Unlike the full BID workflow (Interpret -> Notice -> Anticipate -> Structure -> Validate), this function provides immediate suggestions based on a problem description. Use this for rapid prototyping or when you need quick guidance. For comprehensive UX redesign projects, use the full BID workflow.

Usage

bid_quick_suggest(
  problem,
  context = NULL,
  package = NULL,
  limit = 10,
  min_score = 0.7,
  quiet = NULL
)

Arguments

problem

Required. A character string describing the UX problem. Examples: "Users can't find the download button", "Information overload on dashboard", "Mobile interface is hard to navigate".

context

Optional. Additional context about the application or users. This helps refine suggestions to your specific situation.

package

Optional. Filter suggestions to specific package ("bslib", "shiny", "reactable", "DT", "plotly", "leaflet", etc.). If NULL, returns suggestions for all relevant packages. Note: bslib, plotly, DT, reactable, and leaflet components work in both Shiny apps and Quarto dashboards.

limit

Optional. Maximum number of suggestions to return (default: 10). Set to Inf to return all suggestions.

min_score

Optional. Minimum relevance score 0-1 (default: 0.7). Higher values return only the most relevant suggestions.

quiet

Optional. Logical indicating whether to suppress informational messages. If NULL, uses getOption("bidux.quiet", FALSE).

Value

A tibble with columns:

title

Brief actionable description of the suggestion

details

Specific implementation guidance

components

R dashboard component recommendations (character vector).

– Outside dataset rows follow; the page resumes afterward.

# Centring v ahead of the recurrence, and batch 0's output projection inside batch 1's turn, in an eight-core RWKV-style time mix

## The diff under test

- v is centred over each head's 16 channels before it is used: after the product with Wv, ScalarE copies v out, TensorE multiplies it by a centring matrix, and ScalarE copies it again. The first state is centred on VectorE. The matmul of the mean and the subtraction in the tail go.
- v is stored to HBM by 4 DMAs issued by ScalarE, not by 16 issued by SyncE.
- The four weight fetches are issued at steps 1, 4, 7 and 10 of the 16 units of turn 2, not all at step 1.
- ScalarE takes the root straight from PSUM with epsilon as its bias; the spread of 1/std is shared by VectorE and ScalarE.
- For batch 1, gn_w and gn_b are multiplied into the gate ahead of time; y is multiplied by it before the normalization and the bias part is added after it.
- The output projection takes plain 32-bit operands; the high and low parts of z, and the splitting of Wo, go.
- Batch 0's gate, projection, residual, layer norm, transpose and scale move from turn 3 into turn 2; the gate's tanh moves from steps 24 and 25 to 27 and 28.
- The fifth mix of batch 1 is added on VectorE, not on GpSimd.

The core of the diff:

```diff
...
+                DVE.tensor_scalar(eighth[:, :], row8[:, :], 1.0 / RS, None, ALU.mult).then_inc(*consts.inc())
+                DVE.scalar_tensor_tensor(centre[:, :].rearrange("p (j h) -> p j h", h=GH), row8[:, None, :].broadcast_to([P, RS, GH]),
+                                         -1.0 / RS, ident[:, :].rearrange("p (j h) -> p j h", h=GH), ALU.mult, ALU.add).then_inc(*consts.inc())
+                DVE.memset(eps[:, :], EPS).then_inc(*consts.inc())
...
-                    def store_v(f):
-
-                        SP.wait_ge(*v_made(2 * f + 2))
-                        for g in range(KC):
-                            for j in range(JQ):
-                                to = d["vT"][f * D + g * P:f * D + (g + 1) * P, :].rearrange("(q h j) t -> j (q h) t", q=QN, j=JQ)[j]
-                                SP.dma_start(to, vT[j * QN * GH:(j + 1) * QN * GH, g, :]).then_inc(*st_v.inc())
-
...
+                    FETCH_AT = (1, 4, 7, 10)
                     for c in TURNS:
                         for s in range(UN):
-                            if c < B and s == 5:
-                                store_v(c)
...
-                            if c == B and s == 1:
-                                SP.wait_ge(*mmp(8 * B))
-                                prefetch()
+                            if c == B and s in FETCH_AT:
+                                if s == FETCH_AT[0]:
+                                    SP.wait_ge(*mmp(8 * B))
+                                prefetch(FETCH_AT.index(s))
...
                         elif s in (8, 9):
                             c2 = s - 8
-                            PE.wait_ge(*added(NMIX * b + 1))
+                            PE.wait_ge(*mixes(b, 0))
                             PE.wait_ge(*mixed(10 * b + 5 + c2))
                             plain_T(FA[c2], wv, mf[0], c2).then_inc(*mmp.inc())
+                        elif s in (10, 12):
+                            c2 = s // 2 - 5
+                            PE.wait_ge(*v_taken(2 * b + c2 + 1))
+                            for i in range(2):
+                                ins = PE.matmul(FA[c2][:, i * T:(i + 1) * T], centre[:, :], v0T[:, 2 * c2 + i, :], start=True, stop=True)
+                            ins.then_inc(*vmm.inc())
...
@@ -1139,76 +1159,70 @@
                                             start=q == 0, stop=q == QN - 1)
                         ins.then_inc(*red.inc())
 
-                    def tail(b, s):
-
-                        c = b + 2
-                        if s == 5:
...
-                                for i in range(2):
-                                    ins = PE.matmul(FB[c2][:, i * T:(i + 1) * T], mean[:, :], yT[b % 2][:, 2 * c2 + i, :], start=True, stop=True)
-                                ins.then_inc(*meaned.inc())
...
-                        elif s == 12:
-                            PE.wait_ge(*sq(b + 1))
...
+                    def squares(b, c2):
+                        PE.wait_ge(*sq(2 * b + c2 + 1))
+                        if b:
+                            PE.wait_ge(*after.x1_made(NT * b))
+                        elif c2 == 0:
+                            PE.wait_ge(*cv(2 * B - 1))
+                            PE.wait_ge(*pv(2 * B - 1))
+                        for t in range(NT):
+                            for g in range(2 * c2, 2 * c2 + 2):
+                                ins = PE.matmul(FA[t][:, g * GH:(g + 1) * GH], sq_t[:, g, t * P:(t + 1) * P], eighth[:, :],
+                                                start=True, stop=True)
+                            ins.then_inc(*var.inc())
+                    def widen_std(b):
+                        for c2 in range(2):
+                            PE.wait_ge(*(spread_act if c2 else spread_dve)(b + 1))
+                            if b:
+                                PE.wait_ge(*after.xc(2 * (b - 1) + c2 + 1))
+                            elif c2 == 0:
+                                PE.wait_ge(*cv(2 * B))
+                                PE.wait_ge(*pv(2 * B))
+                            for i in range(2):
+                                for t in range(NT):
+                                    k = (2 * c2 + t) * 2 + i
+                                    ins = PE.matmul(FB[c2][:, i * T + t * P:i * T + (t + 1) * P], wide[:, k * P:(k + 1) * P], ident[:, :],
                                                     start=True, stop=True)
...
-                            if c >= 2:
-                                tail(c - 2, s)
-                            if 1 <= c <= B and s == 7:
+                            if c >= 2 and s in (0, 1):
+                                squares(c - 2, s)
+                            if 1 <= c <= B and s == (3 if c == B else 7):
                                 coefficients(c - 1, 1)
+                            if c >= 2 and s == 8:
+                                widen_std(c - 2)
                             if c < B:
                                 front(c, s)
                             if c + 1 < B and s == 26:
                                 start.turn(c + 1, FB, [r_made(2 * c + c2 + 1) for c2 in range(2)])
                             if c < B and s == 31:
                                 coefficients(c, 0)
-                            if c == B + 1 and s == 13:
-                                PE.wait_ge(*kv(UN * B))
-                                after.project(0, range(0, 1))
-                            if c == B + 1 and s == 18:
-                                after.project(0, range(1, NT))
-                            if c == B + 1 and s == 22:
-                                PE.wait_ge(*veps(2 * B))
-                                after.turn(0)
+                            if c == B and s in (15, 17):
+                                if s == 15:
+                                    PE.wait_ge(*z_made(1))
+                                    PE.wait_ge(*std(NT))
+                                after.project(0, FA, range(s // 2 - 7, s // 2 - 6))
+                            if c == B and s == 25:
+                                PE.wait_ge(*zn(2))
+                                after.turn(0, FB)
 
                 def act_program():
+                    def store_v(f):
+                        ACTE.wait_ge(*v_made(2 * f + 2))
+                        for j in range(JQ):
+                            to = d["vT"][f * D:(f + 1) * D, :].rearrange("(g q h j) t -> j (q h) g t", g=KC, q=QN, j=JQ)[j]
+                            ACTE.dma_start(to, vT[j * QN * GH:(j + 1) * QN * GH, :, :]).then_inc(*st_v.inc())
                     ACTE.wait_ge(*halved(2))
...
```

Components prefixed with 'shiny::' require Shiny runtime; bslib, DT, plotly, reactable, and leaflet components work in both Shiny and Quarto dashboards.

concept

UX concept the suggestion is based on

score

Relevance score (0-1, higher is more relevant)

difficulty

Implementation difficulty (easy/moderate/advanced)

rationale

1-2 sentence explanation of why this helps

Details

How it works:

The function analyzes your problem description using keyword matching and semantic analysis to:

  1. Identify relevant UX concepts (cognitive load, navigation, visual hierarchy, etc.)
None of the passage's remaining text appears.